Эдуард наспех перекусил в кафе. За неимением djotte он съел три круассана, а вместо мясного рагу с каштанами заказал две чашки кофе. В час дня он уже сидел в офисе на улице Сольферино, кутаясь в пушистый оранжево-белый шерстяной плед. В половине третьего он вышел на улицу – уже без пледа, в своем темном, почти черном костюме. Он буквально окоченел от холода. Он прождал ее около часа. Нет, она не придет! И вдруг молодая женщина появилась впереди – он даже не успел заметить, из какого здания на улице Сольферино она вышла. Она излучала свет. Высокая, прямая, загорелая; однако что-то в ее взгляде останавливало, не допускало до себя, боязливо отвергая чужую назойливость или хотя бы простой интерес. Чем ближе он подходил, тем красивее и недоступнее она выглядела. Тем более загорелой казалась ее кожа. Тем ярче было исходившее от нее сияние. И волосы, среди которых несколько прядей совсем выцвели от морской воды, становились еще более белокурыми и светлым ореолом обрамляли ее лицо на фоне затененной стены. Он подходил все ближе. На ней были низкие, почти без каблуков, туфли, длинная широкая юбка из желтого хлопка, серая шелковая блузка. Он решил поздороваться и спросить, где тут можно пообедать. «Заговорю по-нидерландски. Или хотя бы на ломаном французском. Изображу полного профана во французском. Это ее растрогает. Буду умолять ее показать мне какой-нибудь ресторан. А затем скажу: „Пообедайте со мной. Я…"» Она взглянула на него. И он спросил:
– Скажите, вы счастливы?
И тут же пришел в отчаяние от своей дурацкой фразы. Но молодая женщина сухо ответила:
– А как же.
– Я сказал глупость. Вообще-то я голоден как волк. Давайте пообедаем вместе.
– А как же.
Она открыла кошелек, который несла в руке, уложила туда ключи от машины, щелкнула замочком.
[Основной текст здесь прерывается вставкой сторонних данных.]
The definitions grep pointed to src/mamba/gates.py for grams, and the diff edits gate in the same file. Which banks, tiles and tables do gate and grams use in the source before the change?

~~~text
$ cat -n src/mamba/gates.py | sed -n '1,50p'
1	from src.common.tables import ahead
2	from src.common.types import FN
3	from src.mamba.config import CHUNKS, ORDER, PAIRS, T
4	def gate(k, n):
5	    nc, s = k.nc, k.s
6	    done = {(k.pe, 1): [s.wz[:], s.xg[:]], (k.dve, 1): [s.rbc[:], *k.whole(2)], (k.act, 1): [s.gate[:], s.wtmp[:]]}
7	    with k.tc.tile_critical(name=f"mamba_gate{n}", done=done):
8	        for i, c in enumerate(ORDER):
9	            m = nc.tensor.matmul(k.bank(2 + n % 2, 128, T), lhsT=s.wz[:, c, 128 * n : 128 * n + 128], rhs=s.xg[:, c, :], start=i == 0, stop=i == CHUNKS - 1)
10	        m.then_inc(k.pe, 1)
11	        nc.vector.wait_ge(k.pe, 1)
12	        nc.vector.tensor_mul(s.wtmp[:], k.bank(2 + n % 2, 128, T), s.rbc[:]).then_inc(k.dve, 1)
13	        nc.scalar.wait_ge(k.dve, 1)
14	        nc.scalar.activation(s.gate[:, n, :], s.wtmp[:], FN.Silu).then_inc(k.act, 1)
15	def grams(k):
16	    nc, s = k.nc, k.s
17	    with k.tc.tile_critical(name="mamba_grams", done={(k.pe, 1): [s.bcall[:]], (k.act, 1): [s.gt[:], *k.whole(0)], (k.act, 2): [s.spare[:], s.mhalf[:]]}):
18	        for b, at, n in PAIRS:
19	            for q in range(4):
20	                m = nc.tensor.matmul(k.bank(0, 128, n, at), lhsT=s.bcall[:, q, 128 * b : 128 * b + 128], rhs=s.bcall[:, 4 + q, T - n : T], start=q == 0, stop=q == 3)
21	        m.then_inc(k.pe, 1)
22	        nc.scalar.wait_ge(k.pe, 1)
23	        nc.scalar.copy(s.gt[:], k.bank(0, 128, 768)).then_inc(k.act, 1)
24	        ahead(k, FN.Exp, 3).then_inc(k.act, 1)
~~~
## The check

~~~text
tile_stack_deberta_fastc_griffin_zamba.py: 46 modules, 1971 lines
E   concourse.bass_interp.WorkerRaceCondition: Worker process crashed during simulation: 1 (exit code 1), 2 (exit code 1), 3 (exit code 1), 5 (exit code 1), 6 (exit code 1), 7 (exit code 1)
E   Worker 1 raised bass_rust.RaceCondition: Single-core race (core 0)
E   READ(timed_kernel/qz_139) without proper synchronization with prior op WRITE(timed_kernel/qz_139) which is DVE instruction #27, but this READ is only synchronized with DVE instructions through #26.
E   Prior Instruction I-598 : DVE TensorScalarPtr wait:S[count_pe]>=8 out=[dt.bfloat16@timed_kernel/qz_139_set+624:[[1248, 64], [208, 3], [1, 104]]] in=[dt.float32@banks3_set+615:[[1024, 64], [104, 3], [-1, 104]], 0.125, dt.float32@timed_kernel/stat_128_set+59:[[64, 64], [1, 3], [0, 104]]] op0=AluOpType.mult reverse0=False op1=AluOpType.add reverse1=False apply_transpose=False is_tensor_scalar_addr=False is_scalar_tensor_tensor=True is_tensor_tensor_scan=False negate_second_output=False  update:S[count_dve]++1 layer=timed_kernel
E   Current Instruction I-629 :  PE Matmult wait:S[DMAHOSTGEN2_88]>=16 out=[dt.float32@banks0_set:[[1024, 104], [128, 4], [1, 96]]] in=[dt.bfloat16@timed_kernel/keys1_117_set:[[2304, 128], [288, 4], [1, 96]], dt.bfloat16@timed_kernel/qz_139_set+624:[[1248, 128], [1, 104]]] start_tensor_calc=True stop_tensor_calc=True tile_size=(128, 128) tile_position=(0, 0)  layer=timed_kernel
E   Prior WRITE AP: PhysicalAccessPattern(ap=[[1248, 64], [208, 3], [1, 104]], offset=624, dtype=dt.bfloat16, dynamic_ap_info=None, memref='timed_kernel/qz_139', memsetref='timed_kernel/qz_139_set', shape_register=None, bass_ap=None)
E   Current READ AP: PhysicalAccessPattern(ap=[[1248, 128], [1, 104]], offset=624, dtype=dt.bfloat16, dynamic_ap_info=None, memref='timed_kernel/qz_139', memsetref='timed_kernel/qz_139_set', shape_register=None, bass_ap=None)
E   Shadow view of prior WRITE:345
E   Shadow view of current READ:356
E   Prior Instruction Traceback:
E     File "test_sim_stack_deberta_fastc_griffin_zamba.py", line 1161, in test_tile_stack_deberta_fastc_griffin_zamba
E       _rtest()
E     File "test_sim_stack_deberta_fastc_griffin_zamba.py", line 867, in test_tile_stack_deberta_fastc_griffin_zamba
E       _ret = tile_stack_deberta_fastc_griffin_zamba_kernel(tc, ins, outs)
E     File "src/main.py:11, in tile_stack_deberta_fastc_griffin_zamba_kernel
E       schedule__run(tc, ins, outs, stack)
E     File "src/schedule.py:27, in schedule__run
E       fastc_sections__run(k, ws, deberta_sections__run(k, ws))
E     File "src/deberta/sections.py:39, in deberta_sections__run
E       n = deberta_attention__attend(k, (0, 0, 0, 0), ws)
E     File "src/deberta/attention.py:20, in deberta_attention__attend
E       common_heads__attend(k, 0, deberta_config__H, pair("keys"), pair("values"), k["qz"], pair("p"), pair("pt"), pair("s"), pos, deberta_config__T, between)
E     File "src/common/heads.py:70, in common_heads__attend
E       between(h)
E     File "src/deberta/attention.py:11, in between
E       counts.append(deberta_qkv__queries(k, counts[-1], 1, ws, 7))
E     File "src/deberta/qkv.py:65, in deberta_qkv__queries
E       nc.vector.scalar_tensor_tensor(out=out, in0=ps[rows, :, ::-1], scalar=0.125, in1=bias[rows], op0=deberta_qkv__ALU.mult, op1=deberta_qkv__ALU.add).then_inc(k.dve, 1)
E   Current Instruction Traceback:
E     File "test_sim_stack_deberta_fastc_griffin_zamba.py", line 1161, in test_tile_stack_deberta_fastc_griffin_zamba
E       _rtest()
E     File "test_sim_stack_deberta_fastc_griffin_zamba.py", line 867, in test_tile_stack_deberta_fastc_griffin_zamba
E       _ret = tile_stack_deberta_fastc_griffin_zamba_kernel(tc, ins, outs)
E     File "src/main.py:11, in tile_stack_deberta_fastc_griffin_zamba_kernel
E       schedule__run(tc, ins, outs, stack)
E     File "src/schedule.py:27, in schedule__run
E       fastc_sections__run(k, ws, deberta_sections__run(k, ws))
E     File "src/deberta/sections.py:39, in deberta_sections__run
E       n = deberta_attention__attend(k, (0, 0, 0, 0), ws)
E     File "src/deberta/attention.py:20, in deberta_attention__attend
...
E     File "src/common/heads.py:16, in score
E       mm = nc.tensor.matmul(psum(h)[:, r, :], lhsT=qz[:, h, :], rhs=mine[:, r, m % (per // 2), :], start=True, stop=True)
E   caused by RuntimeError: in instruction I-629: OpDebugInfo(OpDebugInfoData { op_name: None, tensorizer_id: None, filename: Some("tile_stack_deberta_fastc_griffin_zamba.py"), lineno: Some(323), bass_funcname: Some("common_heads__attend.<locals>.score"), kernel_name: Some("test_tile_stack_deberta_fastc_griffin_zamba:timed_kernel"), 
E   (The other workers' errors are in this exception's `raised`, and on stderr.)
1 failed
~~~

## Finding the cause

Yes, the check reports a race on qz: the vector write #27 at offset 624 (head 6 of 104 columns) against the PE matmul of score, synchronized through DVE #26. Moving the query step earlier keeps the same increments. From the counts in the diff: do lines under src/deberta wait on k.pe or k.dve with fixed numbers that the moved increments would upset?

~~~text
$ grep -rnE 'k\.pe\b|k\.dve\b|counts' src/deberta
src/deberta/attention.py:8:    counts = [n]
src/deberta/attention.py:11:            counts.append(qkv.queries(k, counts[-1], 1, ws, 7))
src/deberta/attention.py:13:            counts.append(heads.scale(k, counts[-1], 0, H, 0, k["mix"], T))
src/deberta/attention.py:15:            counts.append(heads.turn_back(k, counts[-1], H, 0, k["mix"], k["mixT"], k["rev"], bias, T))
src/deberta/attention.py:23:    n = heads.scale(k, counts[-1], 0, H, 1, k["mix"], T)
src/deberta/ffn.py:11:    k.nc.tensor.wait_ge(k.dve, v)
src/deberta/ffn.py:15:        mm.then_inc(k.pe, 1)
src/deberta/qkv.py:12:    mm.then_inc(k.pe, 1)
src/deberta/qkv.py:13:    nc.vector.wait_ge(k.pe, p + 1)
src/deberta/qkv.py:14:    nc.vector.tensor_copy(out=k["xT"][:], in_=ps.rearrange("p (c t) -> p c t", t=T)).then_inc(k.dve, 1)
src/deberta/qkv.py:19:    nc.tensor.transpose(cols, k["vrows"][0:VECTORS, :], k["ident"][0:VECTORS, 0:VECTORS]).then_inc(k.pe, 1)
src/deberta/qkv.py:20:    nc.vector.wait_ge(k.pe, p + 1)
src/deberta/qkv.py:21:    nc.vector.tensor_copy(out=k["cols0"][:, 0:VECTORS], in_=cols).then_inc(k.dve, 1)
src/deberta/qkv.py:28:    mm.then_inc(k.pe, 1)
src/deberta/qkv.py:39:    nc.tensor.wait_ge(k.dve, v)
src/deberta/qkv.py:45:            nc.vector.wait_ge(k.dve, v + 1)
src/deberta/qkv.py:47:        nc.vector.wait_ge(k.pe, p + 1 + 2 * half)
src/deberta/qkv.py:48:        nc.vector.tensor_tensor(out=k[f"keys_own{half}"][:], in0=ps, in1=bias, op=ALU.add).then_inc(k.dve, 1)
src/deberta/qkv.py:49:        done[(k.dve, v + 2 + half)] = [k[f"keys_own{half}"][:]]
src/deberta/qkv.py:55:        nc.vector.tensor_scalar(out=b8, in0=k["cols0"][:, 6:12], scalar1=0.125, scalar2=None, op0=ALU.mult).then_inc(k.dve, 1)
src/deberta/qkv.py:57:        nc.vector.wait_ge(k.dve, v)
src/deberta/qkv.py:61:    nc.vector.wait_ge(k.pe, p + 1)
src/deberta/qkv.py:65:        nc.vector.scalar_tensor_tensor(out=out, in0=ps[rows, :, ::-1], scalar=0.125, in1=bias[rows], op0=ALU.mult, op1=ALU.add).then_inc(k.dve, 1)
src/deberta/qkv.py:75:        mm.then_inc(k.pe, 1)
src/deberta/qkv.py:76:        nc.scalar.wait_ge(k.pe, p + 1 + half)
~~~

Он застыл от изумления, потом простер вперед руку, словно указывая дорогу. Он был бледен. Голос его дрожал.
– Это я счастлив, – пробормотал он. – Я счастлив и… даже не знаю, что сказать.
Он шагал рядом с нею и не верил своему счастью. Но твердо верил, что ему необходимо это устремленное вперед тело, эти груди, это лицо, эти руки, рассекающие воздух и мерно вспыхивающие светлыми пятнами на солнце, эти колени, вздымающие юбку. Он не поверил, когда на его ладонь шлепнулась капля дождя. Потом вторая.
– Дождь, – сказала она.
Внезапно по булыжной мостовой свирепо забарабанили потоки воды.
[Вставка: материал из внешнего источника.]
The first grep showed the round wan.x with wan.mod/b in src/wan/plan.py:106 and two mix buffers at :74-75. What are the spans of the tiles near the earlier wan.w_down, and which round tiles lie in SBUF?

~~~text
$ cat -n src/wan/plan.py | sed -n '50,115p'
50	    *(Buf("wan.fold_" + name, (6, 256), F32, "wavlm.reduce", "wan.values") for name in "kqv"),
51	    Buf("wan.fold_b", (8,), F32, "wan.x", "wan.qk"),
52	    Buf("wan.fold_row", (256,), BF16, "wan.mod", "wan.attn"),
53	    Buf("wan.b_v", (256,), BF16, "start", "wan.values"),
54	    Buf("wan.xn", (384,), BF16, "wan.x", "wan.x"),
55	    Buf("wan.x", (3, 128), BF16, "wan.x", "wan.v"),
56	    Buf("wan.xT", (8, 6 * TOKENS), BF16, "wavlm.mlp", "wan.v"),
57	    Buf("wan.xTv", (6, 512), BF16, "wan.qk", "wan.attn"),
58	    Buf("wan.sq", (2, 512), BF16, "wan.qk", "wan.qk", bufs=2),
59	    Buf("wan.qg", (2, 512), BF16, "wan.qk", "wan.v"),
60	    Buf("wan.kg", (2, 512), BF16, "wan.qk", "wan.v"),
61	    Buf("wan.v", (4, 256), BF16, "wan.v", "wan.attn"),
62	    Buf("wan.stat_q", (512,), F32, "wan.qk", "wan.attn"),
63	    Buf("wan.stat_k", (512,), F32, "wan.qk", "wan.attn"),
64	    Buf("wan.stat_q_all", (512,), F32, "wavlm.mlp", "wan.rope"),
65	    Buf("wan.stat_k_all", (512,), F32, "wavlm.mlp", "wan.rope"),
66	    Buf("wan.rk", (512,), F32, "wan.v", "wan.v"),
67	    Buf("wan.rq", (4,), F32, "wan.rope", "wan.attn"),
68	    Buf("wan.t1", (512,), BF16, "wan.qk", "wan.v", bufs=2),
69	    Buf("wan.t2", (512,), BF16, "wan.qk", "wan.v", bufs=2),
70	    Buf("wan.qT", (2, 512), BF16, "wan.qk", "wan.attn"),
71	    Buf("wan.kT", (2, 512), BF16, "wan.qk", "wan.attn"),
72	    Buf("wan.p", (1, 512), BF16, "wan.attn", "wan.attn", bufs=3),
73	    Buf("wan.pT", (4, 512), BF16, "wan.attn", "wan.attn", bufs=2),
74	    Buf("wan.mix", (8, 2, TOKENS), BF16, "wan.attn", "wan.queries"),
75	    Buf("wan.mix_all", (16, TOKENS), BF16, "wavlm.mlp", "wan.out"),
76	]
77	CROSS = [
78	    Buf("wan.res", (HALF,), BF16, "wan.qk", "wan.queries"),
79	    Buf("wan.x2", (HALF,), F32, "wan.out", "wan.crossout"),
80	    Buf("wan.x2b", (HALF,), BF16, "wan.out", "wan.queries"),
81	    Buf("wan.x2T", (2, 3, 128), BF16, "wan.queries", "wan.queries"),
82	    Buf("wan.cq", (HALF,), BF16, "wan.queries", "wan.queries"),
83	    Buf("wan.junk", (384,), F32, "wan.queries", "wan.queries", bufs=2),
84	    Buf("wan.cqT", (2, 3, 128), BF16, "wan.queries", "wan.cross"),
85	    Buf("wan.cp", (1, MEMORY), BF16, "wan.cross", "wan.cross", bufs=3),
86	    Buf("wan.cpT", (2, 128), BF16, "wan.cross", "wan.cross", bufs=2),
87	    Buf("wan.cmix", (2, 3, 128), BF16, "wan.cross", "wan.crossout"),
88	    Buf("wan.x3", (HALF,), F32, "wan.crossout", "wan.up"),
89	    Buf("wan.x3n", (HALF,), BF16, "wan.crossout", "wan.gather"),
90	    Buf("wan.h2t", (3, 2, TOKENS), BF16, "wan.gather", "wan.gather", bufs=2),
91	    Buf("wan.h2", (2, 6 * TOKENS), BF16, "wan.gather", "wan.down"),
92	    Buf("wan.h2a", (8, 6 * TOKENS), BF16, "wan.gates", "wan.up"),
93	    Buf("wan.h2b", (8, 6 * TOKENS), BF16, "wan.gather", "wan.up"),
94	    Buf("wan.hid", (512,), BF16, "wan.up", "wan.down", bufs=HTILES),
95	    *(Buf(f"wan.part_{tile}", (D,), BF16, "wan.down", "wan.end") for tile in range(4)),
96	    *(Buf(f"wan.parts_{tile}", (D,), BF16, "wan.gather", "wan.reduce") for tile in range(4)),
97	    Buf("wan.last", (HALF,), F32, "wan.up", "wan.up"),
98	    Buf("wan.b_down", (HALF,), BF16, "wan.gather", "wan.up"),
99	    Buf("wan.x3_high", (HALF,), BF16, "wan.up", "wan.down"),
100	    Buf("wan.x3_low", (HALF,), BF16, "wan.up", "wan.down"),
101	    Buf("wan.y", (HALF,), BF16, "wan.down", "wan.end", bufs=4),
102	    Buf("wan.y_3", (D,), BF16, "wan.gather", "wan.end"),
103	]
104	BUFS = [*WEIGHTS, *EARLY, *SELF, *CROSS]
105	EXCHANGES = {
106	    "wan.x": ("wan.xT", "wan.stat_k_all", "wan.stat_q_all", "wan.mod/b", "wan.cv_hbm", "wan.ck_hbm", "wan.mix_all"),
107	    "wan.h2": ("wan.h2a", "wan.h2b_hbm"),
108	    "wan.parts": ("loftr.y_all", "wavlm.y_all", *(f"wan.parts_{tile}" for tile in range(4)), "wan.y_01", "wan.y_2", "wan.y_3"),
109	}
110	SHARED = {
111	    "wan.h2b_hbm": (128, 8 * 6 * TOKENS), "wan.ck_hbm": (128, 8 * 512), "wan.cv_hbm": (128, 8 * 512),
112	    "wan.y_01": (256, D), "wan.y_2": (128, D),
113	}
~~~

– Июньский ливень, – сказала она.
На Лилльской улице они укрылись под козырьком подъезда. Замолчали. Отряхнулись. Грозовой дождь хлынул с новой силой. Эдуард толкнул дверь. За ней стояла тишина. Они увидели вестибюль и широкую лестницу из серого мрамора.
– Давайте войдем, – сказал он ей.
Дождь хлестал так бешено, что казалось, по ее лицу струятся слезы. Они уселись напротив двери лифта, на банкетку с желтой бархатной обивкой. Он собрался вытереть ей лицо. Протянул руку. Хотел сказать: «Вы промокли». А сказал:
– Я влюблен в вас, и вы влюблены в меня.
Она приподняла было брови, но ее черты тотчас застыли. Она прислушивалась к хлопанью двери, к женским голосам, доносившимся откуда-то сверху. Затем лифт начал медленно подниматься, устало покряхтывая на ходу. Эдуард накрыл ладонью руку молодой женщины и, отирая с нее воду, взволнованно спросил:
– Вас как зовут?
– Лоранс.
– А меня – Эдуард.
Он придвинулся ближе к ее телу. Она сжала его руку.
– Я… – начала она.
Он тесно прижался к ней, почувствовал ее колени. Они услышали, как хлопнула дверь вдали, наверху. Он обнял ее за плечи. Их лица сблизились. Так они и сидели, лоб в лоб, смешивая свои дыхания, подобно детям, играющим в «микадо» или возводящим карточный домик. Потом он потянулся губами к ее губам. Они приникли друг к другу. Он ощущал касание ее грудей, ее колен.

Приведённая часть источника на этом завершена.